Exercise prompt
Below are some records. Print exactly the lines between the one holding "Core 0: PE is" and the one holding "Core 0: ACT", inclusive, and nothing else.

Input records

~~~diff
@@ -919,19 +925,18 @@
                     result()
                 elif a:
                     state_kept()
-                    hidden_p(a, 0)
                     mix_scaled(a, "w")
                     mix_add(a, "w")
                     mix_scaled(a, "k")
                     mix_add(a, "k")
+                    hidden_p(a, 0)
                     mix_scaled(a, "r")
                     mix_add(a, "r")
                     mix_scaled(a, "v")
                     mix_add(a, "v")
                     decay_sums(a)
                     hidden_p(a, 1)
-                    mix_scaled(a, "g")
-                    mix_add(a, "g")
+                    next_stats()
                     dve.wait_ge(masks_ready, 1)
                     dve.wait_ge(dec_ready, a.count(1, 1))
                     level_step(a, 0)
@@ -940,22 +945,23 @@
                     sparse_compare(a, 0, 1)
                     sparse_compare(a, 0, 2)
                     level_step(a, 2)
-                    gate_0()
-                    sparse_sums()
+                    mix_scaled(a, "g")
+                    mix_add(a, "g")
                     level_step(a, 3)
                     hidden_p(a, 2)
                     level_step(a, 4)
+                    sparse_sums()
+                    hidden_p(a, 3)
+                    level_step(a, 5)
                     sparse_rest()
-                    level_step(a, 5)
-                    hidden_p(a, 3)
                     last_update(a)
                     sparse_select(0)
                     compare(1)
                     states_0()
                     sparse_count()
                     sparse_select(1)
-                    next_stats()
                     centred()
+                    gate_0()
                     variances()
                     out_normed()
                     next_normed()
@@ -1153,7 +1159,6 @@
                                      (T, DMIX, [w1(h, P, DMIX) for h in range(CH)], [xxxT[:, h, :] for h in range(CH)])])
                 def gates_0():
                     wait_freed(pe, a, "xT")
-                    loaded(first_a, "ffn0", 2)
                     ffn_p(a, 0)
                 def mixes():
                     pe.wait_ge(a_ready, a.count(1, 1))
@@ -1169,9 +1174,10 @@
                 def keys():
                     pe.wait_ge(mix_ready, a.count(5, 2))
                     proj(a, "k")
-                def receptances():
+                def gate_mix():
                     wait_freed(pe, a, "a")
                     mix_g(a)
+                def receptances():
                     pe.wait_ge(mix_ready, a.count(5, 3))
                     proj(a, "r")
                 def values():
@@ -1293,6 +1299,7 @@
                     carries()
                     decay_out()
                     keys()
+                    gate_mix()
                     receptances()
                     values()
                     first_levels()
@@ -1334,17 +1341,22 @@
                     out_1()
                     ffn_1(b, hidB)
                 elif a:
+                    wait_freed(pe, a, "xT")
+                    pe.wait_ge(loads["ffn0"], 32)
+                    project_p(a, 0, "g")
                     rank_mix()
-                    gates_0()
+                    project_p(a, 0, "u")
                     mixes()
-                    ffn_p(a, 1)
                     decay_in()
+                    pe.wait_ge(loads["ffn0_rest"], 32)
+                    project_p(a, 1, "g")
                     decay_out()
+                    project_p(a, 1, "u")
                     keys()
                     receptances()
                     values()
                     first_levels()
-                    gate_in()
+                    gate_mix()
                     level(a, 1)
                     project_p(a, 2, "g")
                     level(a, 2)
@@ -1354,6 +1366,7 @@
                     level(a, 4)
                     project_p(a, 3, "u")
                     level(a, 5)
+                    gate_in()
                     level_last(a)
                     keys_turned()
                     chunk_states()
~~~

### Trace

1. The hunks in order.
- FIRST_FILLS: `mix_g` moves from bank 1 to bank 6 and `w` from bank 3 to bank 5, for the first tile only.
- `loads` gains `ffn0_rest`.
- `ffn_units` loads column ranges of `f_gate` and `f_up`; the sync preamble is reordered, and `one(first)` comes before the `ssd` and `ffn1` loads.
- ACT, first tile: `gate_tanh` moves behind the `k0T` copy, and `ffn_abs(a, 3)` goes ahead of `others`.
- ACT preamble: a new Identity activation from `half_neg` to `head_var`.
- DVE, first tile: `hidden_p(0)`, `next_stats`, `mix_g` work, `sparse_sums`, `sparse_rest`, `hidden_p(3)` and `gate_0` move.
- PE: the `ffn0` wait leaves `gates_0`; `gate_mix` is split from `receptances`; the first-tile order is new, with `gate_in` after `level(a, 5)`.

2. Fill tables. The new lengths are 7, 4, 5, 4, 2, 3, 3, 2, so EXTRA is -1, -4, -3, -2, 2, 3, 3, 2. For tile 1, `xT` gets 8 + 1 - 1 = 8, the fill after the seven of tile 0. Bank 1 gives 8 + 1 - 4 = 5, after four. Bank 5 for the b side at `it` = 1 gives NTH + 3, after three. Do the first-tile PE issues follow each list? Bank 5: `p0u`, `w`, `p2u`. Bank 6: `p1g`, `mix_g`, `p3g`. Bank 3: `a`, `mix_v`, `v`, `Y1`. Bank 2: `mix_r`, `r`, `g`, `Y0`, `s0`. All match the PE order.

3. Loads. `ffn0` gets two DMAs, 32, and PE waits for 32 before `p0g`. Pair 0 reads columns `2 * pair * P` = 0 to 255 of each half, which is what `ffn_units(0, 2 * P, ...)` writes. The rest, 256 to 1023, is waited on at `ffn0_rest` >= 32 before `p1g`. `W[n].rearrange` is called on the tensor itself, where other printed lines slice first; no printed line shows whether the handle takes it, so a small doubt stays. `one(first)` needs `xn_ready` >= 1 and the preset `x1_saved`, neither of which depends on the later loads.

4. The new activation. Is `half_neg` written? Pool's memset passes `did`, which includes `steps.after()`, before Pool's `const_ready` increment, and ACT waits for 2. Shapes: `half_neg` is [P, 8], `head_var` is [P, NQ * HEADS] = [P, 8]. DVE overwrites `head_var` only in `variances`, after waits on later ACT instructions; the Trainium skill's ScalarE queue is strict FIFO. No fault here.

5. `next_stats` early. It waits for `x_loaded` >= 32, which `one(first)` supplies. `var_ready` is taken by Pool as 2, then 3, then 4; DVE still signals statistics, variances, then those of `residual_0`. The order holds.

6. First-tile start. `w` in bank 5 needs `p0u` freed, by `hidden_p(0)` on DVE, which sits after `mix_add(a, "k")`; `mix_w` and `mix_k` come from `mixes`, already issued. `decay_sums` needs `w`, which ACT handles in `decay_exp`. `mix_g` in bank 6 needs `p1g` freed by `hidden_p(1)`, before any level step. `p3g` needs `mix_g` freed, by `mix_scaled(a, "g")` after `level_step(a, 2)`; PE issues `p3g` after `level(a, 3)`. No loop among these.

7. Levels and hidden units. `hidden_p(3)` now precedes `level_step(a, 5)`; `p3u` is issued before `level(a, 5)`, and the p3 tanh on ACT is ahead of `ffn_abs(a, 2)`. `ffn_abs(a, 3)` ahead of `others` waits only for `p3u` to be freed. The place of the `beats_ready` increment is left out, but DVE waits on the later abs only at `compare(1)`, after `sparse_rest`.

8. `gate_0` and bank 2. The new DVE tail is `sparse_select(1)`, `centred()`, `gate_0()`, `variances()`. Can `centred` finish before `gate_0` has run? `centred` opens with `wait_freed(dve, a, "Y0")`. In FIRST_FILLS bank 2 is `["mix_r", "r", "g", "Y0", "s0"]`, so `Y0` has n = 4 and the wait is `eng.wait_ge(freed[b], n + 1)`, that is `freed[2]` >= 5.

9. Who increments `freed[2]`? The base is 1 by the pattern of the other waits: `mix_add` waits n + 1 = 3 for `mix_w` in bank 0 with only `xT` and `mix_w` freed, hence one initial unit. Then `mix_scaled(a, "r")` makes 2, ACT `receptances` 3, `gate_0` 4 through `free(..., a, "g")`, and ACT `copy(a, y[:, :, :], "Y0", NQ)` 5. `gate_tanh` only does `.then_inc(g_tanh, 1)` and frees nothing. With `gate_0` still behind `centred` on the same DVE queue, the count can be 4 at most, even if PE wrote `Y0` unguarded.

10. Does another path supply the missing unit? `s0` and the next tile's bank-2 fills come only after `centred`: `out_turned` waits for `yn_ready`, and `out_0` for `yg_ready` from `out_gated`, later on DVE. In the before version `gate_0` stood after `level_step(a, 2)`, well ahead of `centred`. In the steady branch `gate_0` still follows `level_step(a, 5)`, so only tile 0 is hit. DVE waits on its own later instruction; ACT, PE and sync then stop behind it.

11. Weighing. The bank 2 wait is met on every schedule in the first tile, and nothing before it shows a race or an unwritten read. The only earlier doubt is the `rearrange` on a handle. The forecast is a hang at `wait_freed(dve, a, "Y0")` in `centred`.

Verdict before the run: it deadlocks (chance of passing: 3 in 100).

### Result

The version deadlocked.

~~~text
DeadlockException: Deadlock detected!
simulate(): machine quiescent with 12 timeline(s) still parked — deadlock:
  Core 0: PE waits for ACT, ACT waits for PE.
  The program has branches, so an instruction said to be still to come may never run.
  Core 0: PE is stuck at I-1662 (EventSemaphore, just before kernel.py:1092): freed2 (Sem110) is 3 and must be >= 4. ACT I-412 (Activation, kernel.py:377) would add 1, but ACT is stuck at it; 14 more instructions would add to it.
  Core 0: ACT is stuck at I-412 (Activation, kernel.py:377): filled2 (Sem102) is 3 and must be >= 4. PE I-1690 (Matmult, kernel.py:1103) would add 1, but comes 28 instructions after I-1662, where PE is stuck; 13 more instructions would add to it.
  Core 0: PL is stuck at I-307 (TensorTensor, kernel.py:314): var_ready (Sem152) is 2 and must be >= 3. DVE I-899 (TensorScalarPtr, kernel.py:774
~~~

Written answer
  Core 0: PE is stuck at I-1662 (EventSemaphore, just before kernel.py:1092): freed2 (Sem110) is 3 and must be >= 4. ACT I-412 (Activation, kernel.py:377) would add 1, but ACT is stuck at it; 14 more instructions would add to it.
  Core 0: ACT is stuck at I-412 (Activation, kernel.py:377): filled2 (Sem102) is 3 and must be >= 4. PE I-1690 (Matmult, kernel.py:1103) would add 1, but comes 28 instructions after I-1662, where PE is stuck; 13 more instructions would add to it.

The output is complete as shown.